▸ **Task prompt**: Locate, in the data below, the line that contains "- The first" and the line that contains "### Why the"; reproduce exactly those two lines and every line between them, nothing more.

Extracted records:

________________________

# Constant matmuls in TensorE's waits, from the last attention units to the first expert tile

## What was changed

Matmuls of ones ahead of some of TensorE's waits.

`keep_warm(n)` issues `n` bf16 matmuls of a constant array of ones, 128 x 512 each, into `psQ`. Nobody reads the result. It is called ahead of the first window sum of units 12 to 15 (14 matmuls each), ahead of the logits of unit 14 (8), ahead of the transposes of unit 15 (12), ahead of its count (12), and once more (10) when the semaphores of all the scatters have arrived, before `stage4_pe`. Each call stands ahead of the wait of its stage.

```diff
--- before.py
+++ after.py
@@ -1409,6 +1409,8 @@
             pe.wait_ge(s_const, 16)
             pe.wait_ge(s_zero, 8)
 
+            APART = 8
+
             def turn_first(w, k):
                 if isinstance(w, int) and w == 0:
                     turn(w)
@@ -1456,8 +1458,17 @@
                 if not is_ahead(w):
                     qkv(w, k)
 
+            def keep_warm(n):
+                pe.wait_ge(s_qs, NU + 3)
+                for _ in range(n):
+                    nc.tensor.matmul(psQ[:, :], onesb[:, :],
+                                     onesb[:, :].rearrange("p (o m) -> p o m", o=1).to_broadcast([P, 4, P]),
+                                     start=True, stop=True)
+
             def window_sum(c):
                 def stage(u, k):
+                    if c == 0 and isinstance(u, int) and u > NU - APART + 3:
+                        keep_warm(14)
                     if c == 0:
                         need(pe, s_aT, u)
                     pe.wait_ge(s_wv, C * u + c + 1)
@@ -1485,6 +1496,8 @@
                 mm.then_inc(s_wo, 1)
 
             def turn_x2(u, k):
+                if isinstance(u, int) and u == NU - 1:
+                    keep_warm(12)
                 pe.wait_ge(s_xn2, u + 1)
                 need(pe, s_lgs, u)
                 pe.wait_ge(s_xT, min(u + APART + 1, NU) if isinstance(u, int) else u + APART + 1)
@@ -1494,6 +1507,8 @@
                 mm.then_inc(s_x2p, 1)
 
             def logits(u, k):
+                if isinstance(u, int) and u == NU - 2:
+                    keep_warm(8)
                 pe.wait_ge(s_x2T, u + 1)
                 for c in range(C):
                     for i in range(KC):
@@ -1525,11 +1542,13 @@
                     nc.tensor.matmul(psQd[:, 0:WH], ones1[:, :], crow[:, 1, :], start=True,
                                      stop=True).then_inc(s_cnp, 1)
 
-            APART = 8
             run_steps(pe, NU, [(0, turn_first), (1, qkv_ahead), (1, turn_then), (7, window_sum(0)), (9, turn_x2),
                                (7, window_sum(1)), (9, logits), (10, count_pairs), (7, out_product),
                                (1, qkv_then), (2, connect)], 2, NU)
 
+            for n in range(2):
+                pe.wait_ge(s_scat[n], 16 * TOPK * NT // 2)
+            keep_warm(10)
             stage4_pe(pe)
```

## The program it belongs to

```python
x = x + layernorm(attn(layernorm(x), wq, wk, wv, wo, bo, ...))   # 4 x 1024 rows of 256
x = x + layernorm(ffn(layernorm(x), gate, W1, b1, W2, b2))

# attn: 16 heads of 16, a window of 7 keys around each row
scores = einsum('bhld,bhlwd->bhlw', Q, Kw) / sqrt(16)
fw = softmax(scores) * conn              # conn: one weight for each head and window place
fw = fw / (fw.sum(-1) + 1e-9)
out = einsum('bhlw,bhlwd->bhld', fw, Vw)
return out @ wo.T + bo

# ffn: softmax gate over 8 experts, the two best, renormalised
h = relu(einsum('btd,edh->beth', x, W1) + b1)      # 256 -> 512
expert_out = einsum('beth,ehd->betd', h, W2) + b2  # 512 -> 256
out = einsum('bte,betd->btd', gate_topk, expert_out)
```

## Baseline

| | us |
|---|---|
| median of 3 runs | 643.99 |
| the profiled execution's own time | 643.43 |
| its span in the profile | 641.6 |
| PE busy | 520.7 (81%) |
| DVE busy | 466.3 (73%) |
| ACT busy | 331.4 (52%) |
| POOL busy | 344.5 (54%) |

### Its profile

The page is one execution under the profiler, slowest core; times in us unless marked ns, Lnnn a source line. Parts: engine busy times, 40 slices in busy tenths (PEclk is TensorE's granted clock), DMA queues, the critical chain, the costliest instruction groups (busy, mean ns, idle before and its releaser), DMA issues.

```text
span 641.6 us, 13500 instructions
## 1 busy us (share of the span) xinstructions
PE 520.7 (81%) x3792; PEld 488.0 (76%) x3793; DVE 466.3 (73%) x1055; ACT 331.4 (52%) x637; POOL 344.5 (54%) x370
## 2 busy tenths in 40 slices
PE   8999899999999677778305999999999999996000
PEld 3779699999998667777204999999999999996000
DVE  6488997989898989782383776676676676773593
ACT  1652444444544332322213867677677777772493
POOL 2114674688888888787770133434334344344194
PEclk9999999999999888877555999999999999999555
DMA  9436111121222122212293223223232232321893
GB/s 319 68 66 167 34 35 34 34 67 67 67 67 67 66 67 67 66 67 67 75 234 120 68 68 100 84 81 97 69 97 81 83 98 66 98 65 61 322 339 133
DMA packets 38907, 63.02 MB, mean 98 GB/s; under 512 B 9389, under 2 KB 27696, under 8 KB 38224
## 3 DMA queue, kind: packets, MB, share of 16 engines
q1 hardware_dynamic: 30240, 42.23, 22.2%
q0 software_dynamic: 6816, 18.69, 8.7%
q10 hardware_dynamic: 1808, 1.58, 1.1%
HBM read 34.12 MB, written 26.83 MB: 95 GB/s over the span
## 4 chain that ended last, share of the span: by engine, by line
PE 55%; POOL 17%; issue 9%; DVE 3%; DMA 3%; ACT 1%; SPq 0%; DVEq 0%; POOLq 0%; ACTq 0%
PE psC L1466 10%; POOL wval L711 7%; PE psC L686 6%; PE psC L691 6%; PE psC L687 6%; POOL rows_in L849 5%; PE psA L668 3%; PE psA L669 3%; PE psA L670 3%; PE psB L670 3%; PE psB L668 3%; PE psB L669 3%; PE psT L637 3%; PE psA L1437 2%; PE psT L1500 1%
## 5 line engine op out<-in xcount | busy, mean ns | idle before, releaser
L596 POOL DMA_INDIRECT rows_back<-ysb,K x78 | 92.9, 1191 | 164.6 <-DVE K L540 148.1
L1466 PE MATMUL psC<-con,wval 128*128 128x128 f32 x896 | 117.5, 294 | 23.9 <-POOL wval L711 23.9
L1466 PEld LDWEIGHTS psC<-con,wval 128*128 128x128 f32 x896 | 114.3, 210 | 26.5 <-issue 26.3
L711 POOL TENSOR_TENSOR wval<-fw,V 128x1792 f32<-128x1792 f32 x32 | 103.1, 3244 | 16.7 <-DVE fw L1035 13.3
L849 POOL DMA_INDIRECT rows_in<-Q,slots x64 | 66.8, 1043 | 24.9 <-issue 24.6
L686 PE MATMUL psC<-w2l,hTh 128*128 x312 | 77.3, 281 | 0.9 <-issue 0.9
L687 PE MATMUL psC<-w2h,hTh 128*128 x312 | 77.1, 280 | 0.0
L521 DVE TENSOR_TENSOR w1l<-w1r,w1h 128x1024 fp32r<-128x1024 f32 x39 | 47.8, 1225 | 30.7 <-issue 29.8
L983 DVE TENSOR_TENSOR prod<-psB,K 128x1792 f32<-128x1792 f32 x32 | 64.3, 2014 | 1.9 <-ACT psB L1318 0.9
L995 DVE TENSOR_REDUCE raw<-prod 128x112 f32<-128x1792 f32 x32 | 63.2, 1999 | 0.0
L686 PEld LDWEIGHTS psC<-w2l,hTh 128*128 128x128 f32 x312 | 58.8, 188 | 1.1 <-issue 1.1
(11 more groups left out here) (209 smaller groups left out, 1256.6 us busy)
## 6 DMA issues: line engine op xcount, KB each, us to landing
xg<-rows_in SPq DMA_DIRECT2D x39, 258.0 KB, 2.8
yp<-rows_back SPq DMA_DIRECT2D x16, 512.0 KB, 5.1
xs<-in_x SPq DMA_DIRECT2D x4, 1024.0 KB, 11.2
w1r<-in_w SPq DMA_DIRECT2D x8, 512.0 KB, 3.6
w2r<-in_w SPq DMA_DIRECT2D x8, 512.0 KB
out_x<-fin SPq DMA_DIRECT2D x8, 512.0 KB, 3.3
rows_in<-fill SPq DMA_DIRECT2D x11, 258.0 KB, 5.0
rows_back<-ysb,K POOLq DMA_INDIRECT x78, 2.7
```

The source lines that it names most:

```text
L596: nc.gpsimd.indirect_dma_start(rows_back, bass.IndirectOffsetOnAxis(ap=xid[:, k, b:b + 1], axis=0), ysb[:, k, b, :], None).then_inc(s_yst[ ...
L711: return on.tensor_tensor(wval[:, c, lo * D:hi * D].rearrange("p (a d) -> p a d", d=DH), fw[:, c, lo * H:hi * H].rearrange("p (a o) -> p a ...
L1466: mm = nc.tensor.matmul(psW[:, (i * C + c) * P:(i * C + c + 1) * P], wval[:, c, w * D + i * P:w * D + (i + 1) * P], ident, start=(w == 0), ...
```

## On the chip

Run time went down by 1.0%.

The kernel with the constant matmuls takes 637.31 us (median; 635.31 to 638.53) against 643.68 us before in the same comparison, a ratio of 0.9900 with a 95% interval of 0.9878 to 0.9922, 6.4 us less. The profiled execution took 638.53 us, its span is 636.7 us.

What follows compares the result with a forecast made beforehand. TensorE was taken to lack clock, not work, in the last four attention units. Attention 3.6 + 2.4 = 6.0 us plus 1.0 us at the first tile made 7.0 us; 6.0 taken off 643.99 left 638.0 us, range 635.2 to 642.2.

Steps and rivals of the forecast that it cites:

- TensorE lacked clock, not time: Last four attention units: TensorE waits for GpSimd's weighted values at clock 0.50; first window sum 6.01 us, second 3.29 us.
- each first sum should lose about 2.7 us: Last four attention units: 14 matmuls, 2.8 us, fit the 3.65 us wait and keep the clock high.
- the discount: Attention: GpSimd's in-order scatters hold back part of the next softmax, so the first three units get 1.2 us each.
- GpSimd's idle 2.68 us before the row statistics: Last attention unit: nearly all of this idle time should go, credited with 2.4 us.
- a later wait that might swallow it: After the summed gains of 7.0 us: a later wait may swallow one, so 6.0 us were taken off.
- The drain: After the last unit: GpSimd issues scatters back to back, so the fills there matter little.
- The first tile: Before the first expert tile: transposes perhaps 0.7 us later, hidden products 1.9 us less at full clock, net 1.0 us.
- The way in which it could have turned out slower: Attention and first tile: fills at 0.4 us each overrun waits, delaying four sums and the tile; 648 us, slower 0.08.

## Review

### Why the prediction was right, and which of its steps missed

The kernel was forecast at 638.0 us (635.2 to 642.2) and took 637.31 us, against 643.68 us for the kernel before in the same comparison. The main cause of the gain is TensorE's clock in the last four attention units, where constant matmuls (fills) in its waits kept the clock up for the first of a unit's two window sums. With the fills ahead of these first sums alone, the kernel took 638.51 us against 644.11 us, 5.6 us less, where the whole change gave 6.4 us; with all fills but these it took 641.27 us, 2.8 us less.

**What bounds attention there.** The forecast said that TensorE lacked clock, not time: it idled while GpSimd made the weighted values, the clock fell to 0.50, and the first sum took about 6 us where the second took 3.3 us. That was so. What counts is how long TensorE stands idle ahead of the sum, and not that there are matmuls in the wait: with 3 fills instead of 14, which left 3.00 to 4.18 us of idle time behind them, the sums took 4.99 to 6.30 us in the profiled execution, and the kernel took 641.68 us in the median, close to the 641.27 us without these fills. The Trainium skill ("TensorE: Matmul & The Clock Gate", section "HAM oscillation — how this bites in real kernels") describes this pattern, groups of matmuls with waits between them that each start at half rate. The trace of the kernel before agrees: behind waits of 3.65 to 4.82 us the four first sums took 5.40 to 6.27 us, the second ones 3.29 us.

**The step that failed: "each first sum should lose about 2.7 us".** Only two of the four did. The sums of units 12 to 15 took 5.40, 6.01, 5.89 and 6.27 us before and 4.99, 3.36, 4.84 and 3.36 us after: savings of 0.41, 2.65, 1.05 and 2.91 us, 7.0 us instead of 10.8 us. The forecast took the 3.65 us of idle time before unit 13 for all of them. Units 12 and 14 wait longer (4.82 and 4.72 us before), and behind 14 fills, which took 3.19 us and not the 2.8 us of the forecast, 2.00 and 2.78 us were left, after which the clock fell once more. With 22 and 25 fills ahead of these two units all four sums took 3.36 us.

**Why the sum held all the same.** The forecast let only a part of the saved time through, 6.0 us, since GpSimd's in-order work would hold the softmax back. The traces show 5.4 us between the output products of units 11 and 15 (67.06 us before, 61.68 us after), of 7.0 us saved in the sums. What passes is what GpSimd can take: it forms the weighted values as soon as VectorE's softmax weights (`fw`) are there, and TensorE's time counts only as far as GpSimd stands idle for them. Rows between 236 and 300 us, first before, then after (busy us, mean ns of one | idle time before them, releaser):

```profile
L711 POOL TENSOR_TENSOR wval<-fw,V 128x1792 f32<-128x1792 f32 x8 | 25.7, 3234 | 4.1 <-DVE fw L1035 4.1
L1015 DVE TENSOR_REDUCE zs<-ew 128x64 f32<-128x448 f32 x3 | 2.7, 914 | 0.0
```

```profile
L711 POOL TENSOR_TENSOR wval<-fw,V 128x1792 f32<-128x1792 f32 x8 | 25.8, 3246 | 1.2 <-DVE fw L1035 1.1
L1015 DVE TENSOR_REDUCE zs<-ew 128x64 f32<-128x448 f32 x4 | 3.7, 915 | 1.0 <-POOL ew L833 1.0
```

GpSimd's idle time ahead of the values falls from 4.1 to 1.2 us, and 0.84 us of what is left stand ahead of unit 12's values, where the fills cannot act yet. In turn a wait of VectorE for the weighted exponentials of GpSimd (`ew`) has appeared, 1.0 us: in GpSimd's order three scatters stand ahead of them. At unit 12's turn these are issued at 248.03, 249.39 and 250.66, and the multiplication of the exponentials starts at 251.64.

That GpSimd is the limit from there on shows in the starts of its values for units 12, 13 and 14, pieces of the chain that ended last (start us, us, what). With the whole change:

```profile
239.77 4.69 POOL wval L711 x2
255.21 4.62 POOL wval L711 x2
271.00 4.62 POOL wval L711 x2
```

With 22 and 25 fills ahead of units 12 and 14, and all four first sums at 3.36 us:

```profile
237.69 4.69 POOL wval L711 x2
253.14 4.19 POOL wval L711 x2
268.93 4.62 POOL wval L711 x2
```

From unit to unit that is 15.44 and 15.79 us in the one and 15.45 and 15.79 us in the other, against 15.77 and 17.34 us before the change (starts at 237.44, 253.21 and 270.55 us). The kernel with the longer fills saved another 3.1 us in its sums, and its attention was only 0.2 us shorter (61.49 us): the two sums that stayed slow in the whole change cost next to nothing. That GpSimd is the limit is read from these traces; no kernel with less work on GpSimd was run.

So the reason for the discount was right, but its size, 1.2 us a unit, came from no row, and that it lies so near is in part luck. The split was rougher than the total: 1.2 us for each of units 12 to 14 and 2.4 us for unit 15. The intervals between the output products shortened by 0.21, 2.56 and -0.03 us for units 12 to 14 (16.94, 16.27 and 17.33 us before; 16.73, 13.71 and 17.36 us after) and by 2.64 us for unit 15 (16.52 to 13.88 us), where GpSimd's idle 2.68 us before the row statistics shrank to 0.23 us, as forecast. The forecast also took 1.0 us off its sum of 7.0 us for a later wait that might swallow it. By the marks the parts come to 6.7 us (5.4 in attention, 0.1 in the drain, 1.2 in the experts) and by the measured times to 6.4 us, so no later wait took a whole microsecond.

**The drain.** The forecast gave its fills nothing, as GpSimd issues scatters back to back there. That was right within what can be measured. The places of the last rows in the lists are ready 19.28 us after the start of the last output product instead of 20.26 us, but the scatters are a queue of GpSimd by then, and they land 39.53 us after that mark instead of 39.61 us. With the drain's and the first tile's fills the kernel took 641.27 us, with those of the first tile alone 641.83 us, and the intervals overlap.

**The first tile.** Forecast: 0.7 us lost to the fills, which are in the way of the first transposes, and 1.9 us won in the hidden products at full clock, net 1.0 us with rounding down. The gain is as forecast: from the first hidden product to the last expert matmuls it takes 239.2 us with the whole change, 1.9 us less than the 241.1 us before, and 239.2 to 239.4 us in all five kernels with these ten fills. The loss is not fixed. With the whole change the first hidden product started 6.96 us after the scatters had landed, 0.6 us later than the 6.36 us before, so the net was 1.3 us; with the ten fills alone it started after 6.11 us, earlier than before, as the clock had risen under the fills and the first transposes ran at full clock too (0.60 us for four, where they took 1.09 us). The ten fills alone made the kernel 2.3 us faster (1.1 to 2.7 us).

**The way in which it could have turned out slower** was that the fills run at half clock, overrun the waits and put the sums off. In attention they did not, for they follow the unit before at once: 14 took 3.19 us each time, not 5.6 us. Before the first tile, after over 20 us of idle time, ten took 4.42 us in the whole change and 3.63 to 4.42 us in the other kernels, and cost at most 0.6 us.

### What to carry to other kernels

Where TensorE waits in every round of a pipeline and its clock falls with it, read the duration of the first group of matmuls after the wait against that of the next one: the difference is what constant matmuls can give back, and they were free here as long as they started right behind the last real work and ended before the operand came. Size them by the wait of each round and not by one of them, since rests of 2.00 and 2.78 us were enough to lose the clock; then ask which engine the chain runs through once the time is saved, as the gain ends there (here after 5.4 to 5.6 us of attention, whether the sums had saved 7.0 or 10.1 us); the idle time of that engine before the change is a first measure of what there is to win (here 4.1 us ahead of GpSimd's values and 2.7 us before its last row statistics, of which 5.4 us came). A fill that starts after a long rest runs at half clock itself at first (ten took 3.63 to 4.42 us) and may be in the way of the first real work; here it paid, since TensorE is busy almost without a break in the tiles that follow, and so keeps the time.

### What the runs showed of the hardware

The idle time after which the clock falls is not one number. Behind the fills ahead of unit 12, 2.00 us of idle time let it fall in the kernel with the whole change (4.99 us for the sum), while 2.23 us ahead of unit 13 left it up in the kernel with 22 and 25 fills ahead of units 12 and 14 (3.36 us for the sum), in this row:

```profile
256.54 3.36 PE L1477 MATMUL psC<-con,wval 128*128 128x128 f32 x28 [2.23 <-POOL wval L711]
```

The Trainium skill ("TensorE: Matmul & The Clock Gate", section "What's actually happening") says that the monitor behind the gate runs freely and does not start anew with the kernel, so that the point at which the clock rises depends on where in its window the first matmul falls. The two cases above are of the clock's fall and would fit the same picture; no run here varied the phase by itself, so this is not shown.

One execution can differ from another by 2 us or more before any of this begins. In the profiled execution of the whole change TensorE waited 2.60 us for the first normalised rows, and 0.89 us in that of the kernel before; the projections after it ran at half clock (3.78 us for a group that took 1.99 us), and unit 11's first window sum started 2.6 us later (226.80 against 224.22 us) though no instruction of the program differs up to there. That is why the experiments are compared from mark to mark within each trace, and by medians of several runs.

________________________

▸ **Reply to the task**:
- The first tile: Before the first expert tile: transposes perhaps 0.7 us later, hidden products 1.9 us less at full clock, net 1.0 us.
- The way in which it could have turned out slower: Attention and first tile: fills at 0.4 us each overrun waits, delaying four sums and the tile; 648 us, slower 0.08.

## Review

### Why the prediction was right, and which of its steps missed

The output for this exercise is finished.